(Collected data entries)
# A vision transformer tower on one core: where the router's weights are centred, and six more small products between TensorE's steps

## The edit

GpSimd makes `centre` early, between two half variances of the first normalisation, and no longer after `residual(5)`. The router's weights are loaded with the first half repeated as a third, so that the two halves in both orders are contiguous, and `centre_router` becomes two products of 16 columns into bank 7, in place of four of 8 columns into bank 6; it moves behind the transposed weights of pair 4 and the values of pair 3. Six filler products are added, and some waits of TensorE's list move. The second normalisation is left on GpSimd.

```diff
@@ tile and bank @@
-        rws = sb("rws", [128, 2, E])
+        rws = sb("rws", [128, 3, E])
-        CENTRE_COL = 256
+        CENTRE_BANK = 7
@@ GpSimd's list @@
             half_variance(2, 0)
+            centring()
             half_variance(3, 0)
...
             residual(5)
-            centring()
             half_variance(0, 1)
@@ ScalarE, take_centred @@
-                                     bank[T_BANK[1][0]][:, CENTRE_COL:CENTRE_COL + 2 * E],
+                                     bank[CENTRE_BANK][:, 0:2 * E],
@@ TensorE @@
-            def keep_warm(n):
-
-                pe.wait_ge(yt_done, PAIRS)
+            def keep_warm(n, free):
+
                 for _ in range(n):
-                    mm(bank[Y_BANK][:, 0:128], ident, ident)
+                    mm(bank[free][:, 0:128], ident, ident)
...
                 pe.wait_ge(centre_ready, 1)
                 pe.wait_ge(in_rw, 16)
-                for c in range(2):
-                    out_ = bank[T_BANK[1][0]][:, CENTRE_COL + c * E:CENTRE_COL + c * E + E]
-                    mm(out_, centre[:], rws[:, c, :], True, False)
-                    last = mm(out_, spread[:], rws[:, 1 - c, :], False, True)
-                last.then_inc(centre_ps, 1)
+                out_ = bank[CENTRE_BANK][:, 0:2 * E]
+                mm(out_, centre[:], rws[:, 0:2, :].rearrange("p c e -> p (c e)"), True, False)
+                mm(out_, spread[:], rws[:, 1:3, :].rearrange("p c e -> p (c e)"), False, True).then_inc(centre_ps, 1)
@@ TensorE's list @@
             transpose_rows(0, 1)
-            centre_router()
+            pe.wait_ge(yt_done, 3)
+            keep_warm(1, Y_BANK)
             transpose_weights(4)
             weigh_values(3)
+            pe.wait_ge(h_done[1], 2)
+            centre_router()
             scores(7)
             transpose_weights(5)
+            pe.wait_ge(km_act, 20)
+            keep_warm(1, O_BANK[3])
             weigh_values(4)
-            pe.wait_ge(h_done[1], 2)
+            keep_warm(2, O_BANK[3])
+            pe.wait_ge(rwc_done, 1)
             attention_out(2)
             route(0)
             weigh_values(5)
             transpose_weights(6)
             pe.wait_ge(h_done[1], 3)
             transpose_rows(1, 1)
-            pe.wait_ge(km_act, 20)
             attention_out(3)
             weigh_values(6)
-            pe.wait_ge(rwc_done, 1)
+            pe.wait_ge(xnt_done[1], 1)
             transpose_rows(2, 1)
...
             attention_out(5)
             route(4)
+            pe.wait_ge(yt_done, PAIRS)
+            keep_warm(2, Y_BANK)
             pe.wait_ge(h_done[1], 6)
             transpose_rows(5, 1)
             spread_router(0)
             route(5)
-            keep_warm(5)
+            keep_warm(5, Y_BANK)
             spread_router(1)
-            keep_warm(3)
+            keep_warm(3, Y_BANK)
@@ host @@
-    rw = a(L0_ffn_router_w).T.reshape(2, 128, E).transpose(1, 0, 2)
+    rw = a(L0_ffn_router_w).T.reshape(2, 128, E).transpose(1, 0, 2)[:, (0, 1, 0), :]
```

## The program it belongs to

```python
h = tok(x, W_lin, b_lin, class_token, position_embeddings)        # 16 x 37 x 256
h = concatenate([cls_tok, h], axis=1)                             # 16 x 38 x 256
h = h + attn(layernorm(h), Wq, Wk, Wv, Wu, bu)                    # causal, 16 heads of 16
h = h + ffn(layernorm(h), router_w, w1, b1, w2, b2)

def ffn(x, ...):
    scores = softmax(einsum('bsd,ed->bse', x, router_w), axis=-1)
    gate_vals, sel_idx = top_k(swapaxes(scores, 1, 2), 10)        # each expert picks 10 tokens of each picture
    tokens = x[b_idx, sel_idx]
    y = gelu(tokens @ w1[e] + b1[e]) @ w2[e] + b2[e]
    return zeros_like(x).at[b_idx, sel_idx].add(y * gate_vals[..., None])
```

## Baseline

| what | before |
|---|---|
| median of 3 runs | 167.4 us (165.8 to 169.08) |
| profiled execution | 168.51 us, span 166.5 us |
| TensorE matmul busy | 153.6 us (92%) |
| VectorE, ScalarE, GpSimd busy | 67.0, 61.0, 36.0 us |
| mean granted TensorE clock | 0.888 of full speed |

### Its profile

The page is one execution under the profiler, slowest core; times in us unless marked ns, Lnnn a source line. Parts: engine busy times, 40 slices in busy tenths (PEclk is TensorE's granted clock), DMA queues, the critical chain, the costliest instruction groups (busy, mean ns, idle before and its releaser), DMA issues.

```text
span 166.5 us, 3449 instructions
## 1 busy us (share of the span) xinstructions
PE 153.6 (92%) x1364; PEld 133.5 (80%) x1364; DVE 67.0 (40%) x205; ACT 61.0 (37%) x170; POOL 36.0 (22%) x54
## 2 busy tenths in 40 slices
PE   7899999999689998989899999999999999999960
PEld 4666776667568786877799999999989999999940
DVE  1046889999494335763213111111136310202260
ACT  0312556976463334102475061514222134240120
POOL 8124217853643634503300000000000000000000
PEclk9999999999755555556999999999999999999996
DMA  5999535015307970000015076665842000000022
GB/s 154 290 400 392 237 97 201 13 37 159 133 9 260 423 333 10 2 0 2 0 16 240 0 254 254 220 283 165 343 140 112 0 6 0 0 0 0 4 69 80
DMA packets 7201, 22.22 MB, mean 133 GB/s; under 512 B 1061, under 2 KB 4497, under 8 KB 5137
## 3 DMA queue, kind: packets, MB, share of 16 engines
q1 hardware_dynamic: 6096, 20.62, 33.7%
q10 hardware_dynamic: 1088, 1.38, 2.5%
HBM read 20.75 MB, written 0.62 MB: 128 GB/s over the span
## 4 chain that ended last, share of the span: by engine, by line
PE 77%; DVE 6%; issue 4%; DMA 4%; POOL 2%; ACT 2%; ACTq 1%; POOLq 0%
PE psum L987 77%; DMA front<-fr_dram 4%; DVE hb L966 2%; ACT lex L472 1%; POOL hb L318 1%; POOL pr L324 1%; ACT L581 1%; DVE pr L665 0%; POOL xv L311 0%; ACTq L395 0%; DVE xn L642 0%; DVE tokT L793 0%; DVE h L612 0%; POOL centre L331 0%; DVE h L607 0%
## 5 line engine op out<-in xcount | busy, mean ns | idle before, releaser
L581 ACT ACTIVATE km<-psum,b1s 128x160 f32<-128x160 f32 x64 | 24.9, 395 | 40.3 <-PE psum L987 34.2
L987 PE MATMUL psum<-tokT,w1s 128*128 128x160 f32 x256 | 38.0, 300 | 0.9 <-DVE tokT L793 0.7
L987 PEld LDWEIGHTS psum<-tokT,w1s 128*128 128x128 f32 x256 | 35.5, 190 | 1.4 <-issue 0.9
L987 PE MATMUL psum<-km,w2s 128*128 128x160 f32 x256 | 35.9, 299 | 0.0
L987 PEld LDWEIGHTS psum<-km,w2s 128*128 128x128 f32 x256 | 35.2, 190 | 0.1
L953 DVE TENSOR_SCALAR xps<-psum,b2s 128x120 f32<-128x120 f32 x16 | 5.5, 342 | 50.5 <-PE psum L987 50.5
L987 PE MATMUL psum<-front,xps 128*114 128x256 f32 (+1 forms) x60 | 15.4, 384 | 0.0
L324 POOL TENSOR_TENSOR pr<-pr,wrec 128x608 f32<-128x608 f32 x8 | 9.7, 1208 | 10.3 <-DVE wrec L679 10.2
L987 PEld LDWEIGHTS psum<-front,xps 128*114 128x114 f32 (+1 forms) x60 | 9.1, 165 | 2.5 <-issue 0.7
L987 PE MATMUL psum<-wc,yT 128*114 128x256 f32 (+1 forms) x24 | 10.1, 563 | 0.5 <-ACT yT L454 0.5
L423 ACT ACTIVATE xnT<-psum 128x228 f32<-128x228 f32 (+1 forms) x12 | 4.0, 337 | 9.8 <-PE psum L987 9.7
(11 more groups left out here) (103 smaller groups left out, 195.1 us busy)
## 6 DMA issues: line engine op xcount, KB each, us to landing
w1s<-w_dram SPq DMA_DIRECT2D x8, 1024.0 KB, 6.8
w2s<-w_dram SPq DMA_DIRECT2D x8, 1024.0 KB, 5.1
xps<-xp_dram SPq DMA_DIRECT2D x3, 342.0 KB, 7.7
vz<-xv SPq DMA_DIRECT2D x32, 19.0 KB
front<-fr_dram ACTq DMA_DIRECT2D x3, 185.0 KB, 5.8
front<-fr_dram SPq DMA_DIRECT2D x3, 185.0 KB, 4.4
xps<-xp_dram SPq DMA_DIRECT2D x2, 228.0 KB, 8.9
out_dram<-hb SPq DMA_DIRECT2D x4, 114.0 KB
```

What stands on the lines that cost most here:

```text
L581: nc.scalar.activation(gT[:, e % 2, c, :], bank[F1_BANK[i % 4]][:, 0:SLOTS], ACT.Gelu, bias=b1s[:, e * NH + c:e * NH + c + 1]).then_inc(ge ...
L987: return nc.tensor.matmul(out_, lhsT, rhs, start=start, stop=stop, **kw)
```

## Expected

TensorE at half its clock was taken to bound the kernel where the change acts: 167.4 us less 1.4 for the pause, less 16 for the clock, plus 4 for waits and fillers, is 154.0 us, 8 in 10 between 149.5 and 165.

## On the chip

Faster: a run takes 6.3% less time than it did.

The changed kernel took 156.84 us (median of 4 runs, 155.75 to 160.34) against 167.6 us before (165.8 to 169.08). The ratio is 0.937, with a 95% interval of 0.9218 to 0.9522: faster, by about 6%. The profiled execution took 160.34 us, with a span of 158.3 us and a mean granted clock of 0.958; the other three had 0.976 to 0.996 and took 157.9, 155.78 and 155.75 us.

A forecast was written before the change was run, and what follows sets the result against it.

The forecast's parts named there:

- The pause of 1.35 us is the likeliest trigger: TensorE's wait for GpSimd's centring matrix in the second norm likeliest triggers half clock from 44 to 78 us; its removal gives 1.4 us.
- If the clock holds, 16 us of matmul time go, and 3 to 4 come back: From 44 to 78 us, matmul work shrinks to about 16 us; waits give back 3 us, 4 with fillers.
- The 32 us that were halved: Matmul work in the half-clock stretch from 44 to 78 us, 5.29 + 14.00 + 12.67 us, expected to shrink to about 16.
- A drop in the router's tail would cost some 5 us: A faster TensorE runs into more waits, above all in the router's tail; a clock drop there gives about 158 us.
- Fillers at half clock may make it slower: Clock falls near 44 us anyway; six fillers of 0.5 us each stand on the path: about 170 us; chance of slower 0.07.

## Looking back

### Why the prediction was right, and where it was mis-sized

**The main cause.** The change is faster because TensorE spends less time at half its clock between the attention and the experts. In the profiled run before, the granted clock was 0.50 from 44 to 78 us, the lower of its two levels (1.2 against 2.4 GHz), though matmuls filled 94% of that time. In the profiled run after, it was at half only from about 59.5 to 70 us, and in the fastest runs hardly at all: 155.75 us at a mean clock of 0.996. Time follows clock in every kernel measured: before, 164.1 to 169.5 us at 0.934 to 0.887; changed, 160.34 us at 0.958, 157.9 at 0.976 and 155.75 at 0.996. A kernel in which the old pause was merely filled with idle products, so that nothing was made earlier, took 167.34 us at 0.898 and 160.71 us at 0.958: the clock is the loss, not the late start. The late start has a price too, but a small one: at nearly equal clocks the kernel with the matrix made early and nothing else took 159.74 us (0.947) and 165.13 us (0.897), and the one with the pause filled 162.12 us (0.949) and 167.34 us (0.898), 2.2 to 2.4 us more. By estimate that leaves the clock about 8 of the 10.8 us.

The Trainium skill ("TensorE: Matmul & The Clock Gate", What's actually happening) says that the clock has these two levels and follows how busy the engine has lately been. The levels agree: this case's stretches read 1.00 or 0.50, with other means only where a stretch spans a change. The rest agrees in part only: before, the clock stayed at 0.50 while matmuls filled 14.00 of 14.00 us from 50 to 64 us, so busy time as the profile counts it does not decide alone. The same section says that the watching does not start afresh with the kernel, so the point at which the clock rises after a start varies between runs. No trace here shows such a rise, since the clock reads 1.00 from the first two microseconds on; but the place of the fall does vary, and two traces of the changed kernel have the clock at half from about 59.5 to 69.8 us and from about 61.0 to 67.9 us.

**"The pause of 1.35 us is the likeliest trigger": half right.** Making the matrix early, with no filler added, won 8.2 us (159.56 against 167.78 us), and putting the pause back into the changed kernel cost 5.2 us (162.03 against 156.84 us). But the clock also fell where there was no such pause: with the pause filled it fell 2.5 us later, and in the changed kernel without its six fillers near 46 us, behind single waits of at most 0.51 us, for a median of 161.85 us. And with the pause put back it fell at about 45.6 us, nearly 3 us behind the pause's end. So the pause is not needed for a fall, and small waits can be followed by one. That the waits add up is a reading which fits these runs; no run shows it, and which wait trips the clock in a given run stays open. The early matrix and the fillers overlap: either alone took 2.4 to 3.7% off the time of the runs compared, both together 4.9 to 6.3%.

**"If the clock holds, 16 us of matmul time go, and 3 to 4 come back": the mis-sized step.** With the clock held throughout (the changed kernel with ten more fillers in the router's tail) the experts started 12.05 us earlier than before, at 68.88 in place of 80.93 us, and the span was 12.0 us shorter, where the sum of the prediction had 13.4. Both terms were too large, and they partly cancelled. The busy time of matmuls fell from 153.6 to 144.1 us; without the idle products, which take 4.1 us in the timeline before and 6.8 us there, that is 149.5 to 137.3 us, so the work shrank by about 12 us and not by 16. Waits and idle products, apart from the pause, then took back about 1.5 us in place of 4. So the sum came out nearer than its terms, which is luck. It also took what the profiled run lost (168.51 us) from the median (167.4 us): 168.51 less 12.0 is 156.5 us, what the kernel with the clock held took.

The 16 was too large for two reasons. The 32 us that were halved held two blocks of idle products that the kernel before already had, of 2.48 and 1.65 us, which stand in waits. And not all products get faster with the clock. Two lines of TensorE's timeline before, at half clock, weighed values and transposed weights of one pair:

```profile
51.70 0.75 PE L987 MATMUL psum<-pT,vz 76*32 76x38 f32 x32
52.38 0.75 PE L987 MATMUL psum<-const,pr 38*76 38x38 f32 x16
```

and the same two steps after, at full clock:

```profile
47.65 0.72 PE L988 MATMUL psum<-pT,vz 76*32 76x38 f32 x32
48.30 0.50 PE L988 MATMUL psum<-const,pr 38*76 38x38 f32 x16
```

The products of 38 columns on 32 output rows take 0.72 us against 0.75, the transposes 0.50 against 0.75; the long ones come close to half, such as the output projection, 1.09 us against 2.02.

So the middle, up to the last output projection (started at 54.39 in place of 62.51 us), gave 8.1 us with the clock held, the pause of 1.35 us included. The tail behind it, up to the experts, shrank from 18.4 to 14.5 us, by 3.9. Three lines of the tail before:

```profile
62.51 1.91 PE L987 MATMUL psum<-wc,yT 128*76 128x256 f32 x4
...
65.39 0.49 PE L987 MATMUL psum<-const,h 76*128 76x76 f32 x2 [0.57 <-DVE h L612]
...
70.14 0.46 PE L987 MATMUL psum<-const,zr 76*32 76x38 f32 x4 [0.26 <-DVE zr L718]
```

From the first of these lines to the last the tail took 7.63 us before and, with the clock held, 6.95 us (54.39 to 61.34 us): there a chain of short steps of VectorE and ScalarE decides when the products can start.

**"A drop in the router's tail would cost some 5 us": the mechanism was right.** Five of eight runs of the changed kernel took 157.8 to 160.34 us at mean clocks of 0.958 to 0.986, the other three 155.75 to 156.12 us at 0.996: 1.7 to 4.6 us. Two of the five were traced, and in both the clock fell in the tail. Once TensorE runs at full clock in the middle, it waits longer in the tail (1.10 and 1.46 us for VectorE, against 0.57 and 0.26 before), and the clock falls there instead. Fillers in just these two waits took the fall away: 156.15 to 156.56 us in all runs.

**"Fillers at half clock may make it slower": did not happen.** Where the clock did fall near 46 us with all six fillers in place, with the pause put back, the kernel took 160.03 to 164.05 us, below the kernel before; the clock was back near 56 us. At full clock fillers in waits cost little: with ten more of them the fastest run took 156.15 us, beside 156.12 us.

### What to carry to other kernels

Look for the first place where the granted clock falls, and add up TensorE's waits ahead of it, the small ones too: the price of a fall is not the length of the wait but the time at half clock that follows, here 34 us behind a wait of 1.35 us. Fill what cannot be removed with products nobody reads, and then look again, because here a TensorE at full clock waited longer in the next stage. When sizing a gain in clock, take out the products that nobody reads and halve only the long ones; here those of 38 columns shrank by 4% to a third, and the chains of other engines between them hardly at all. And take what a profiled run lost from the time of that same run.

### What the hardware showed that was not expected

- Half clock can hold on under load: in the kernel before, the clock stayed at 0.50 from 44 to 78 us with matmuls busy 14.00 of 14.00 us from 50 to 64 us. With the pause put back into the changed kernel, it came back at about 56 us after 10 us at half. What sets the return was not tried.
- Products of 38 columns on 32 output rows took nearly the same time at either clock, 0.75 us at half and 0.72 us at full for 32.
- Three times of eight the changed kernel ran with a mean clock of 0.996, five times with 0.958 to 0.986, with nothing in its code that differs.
* * *
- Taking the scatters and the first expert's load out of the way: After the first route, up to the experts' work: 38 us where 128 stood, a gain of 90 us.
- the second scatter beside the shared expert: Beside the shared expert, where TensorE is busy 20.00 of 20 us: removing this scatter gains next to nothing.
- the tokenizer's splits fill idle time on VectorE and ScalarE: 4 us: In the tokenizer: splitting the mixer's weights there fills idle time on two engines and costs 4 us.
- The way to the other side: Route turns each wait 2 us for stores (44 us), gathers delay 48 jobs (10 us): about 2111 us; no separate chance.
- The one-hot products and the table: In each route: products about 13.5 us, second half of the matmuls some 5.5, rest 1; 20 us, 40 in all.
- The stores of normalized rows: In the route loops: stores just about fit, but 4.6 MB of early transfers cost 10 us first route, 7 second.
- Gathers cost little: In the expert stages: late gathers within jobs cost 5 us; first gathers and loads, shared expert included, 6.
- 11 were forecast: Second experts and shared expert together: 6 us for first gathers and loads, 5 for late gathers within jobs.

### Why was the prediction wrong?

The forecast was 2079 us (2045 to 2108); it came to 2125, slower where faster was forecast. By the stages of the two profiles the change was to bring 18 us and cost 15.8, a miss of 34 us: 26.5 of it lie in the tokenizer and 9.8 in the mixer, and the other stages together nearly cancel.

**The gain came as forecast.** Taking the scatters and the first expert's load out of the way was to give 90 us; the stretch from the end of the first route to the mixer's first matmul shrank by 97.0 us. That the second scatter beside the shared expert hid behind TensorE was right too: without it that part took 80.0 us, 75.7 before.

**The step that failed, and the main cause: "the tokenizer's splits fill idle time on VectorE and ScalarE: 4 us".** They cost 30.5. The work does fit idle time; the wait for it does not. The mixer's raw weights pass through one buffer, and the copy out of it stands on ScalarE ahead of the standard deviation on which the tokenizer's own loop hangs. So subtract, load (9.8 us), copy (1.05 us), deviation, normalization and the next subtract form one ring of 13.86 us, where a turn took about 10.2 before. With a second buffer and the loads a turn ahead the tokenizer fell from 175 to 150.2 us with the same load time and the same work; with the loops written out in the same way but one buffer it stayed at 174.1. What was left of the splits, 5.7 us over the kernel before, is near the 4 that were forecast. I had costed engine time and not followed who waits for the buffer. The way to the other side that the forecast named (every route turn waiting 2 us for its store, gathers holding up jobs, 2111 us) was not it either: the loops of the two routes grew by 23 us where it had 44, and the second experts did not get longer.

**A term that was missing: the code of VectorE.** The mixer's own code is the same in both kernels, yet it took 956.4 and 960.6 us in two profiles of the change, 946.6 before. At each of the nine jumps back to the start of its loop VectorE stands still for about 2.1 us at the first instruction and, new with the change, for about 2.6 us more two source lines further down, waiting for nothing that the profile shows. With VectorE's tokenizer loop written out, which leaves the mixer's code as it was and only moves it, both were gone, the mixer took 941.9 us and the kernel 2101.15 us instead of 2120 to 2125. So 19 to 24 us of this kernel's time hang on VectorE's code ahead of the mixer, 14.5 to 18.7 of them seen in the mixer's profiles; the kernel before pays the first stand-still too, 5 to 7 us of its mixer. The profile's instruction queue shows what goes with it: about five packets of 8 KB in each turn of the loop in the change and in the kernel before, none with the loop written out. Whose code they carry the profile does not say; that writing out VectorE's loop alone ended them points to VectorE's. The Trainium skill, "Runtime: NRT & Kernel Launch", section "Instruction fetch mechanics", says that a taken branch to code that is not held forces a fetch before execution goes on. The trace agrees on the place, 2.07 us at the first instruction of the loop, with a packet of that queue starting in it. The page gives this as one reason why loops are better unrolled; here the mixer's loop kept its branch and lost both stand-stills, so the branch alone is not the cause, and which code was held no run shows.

• [BRIEF]
Look back at the entries above. Retype the line with "### What the", the line with "- Three times", and all lines in between.

• [EXERCISE ANSWER]
### What the hardware showed that was not expected

- Half clock can hold on under load: in the kernel before, the clock stayed at 0.50 from 44 to 78 us with matmuls busy 14.00 of 14.00 us from 50 to 64 us. With the pause put back into the changed kernel, it came back at about 56 us after 10 us at half. What sets the return was not tried.
- Products of 38 columns on 32 output rows took nearly the same time at either clock, 0.75 us at half and 0.72 us at full for 32.
- Three times of eight the changed kernel ran with a mean clock of 0.996, five times with 0.958 to 0.986, with nothing in its code that differs.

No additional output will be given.